#### Problem details
Starting with the first line, transcribe the material exactly through to the last.

#### Supplied material
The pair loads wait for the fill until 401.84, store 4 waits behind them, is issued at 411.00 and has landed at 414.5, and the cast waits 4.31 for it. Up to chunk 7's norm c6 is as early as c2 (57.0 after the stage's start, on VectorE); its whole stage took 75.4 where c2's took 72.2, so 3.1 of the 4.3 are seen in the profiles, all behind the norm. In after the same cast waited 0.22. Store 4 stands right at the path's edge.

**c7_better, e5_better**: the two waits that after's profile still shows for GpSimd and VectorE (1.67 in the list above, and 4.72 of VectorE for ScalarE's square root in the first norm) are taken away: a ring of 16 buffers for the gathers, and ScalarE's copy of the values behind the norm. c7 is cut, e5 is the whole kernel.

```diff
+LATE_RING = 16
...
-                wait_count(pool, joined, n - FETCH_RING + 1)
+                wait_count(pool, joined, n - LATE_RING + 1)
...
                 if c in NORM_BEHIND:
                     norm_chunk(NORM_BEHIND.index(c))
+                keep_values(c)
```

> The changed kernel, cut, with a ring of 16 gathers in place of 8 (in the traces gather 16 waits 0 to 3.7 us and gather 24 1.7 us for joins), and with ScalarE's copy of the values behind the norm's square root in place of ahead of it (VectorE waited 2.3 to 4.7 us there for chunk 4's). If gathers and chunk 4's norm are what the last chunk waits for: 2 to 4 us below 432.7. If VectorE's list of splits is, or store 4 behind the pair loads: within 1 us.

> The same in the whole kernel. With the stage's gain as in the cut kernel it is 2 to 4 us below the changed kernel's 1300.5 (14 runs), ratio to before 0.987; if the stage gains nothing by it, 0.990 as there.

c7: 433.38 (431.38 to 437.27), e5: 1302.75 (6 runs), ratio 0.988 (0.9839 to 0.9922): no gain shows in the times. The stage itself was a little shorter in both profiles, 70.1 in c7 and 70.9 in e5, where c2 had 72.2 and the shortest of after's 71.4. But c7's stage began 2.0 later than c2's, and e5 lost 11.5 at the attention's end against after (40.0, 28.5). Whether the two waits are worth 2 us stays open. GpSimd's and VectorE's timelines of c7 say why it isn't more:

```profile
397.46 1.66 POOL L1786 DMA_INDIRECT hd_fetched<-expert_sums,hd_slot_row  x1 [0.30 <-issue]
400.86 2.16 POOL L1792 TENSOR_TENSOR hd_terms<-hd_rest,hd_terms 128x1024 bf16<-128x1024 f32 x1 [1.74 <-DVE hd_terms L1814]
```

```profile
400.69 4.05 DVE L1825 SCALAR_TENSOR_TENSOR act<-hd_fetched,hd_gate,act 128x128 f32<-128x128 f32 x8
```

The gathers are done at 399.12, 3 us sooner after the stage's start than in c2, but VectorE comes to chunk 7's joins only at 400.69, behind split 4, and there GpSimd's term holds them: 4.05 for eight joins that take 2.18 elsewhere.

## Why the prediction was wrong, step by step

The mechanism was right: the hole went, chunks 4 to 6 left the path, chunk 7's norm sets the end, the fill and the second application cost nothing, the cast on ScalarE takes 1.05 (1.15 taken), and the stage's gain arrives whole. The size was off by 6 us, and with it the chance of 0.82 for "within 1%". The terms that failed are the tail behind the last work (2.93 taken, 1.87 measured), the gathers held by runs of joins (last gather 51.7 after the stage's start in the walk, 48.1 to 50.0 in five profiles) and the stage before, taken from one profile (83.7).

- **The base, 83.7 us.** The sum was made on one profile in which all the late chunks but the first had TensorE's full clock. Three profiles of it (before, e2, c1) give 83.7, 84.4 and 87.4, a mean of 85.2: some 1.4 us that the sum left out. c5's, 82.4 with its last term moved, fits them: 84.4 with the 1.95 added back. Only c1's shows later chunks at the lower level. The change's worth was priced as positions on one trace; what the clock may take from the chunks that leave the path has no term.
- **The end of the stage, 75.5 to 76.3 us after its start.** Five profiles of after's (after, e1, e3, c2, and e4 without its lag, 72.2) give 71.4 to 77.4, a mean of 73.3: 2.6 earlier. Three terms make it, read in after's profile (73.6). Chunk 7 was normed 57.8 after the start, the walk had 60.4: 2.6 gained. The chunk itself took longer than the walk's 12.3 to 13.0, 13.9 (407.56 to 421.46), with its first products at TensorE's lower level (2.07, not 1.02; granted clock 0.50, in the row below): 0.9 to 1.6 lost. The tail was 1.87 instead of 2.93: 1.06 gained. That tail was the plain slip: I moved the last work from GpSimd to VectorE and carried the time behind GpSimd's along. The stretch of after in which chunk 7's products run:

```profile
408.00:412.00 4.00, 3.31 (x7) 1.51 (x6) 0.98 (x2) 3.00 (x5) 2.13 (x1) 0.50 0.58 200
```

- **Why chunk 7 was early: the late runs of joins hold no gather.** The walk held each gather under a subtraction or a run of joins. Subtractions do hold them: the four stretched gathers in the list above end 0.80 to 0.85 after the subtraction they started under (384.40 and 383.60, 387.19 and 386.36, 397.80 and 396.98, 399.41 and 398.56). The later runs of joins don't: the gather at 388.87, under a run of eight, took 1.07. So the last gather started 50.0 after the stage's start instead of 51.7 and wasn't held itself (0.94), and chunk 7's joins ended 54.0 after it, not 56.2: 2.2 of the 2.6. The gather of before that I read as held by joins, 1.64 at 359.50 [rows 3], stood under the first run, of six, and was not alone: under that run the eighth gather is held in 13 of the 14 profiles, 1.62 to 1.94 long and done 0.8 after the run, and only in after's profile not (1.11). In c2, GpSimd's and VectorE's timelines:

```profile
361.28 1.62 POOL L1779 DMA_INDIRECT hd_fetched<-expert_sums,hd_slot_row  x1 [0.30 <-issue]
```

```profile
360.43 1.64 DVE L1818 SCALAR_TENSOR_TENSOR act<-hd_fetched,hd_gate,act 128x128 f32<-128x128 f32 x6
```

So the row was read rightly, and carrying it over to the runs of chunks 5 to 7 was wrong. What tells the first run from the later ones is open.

#### Result
The pair loads wait for the fill until 401.84, store 4 waits behind them, is issued at 411.00 and has landed at 414.5, and the cast waits 4.31 for it. Up to chunk 7's norm c6 is as early as c2 (57.0 after the stage's start, on VectorE); its whole stage took 75.4 where c2's took 72.2, so 3.1 of the 4.3 are seen in the profiles, all behind the norm. In after the same cast waited 0.22. Store 4 stands right at the path's edge.

**c7_better, e5_better**: the two waits that after's profile still shows for GpSimd and VectorE (1.67 in the list above, and 4.72 of VectorE for ScalarE's square root in the first norm) are taken away: a ring of 16 buffers for the gathers, and ScalarE's copy of the values behind the norm. c7 is cut, e5 is the whole kernel.

```diff
+LATE_RING = 16
...
-                wait_count(pool, joined, n - FETCH_RING + 1)
+                wait_count(pool, joined, n - LATE_RING + 1)
...
                 if c in NORM_BEHIND:
                     norm_chunk(NORM_BEHIND.index(c))
+                keep_values(c)
```

> The changed kernel, cut, with a ring of 16 gathers in place of 8 (in the traces gather 16 waits 0 to 3.7 us and gather 24 1.7 us for joins), and with ScalarE's copy of the values behind the norm's square root in place of ahead of it (VectorE waited 2.3 to 4.7 us there for chunk 4's). If gathers and chunk 4's norm are what the last chunk waits for: 2 to 4 us below 432.7. If VectorE's list of splits is, or store 4 behind the pair loads: within 1 us.

> The same in the whole kernel. With the stage's gain as in the cut kernel it is 2 to 4 us below the changed kernel's 1300.5 (14 runs), ratio to before 0.987; if the stage gains nothing by it, 0.990 as there.

c7: 433.38 (431.38 to 437.27), e5: 1302.75 (6 runs), ratio 0.988 (0.9839 to 0.9922): no gain shows in the times. The stage itself was a little shorter in both profiles, 70.1 in c7 and 70.9 in e5, where c2 had 72.2 and the shortest of after's 71.4. But c7's stage began 2.0 later than c2's, and e5 lost 11.5 at the attention's end against after (40.0, 28.5). Whether the two waits are worth 2 us stays open. GpSimd's and VectorE's timelines of c7 say why it isn't more:

```profile
397.46 1.66 POOL L1786 DMA_INDIRECT hd_fetched<-expert_sums,hd_slot_row  x1 [0.30 <-issue]
400.86 2.16 POOL L1792 TENSOR_TENSOR hd_terms<-hd_rest,hd_terms 128x1024 bf16<-128x1024 f32 x1 [1.74 <-DVE hd_terms L1814]
```

```profile
400.69 4.05 DVE L1825 SCALAR_TENSOR_TENSOR act<-hd_fetched,hd_gate,act 128x128 f32<-128x128 f32 x8
```

The gathers are done at 399.12, 3 us sooner after the stage's start than in c2, but VectorE comes to chunk 7's joins only at 400.69, behind split 4, and there GpSimd's term holds them: 4.05 for eight joins that take 2.18 elsewhere.

## Why the prediction was wrong, step by step

The mechanism was right: the hole went, chunks 4 to 6 left the path, chunk 7's norm sets the end, the fill and the second application cost nothing, the cast on ScalarE takes 1.05 (1.15 taken), and the stage's gain arrives whole. The size was off by 6 us, and with it the chance of 0.82 for "within 1%". The terms that failed are the tail behind the last work (2.93 taken, 1.87 measured), the gathers held by runs of joins (last gather 51.7 after the stage's start in the walk, 48.1 to 50.0 in five profiles) and the stage before, taken from one profile (83.7).

- **The base, 83.7 us.** The sum was made on one profile in which all the late chunks but the first had TensorE's full clock. Three profiles of it (before, e2, c1) give 83.7, 84.4 and 87.4, a mean of 85.2: some 1.4 us that the sum left out. c5's, 82.4 with its last term moved, fits them: 84.4 with the 1.95 added back. Only c1's shows later chunks at the lower level. The change's worth was priced as positions on one trace; what the clock may take from the chunks that leave the path has no term.
- **The end of the stage, 75.5 to 76.3 us after its start.** Five profiles of after's (after, e1, e3, c2, and e4 without its lag, 72.2) give 71.4 to 77.4, a mean of 73.3: 2.6 earlier. Three terms make it, read in after's profile (73.6). Chunk 7 was normed 57.8 after the start, the walk had 60.4: 2.6 gained. The chunk itself took longer than the walk's 12.3 to 13.0, 13.9 (407.56 to 421.46), with its first products at TensorE's lower level (2.07, not 1.02; granted clock 0.50, in the row below): 0.9 to 1.6 lost. The tail was 1.87 instead of 2.93: 1.06 gained. That tail was the plain slip: I moved the last work from GpSimd to VectorE and carried the time behind GpSimd's along. The stretch of after in which chunk 7's products run:

```profile
408.00:412.00 4.00, 3.31 (x7) 1.51 (x6) 0.98 (x2) 3.00 (x5) 2.13 (x1) 0.50 0.58 200
```

- **Why chunk 7 was early: the late runs of joins hold no gather.** The walk held each gather under a subtraction or a run of joins. Subtractions do hold them: the four stretched gathers in the list above end 0.80 to 0.85 after the subtraction they started under (384.40 and 383.60, 387.19 and 386.36, 397.80 and 396.98, 399.41 and 398.56). The later runs of joins don't: the gather at 388.87, under a run of eight, took 1.07. So the last gather started 50.0 after the stage's start instead of 51.7 and wasn't held itself (0.94), and chunk 7's joins ended 54.0 after it, not 56.2: 2.2 of the 2.6. The gather of before that I read as held by joins, 1.64 at 359.50 [rows 3], stood under the first run, of six, and was not alone: under that run the eighth gather is held in 13 of the 14 profiles, 1.62 to 1.94 long and done 0.8 after the run, and only in after's profile not (1.11). In c2, GpSimd's and VectorE's timelines:

```profile
361.28 1.62 POOL L1779 DMA_INDIRECT hd_fetched<-expert_sums,hd_slot_row  x1 [0.30 <-issue]
```

```profile
360.43 1.64 DVE L1818 SCALAR_TENSOR_TENSOR act<-hd_fetched,hd_gate,act 128x128 f32<-128x128 f32 x6
```

So the row was read rightly, and carrying it over to the runs of chunks 5 to 7 was wrong. What tells the first run from the later ones is open.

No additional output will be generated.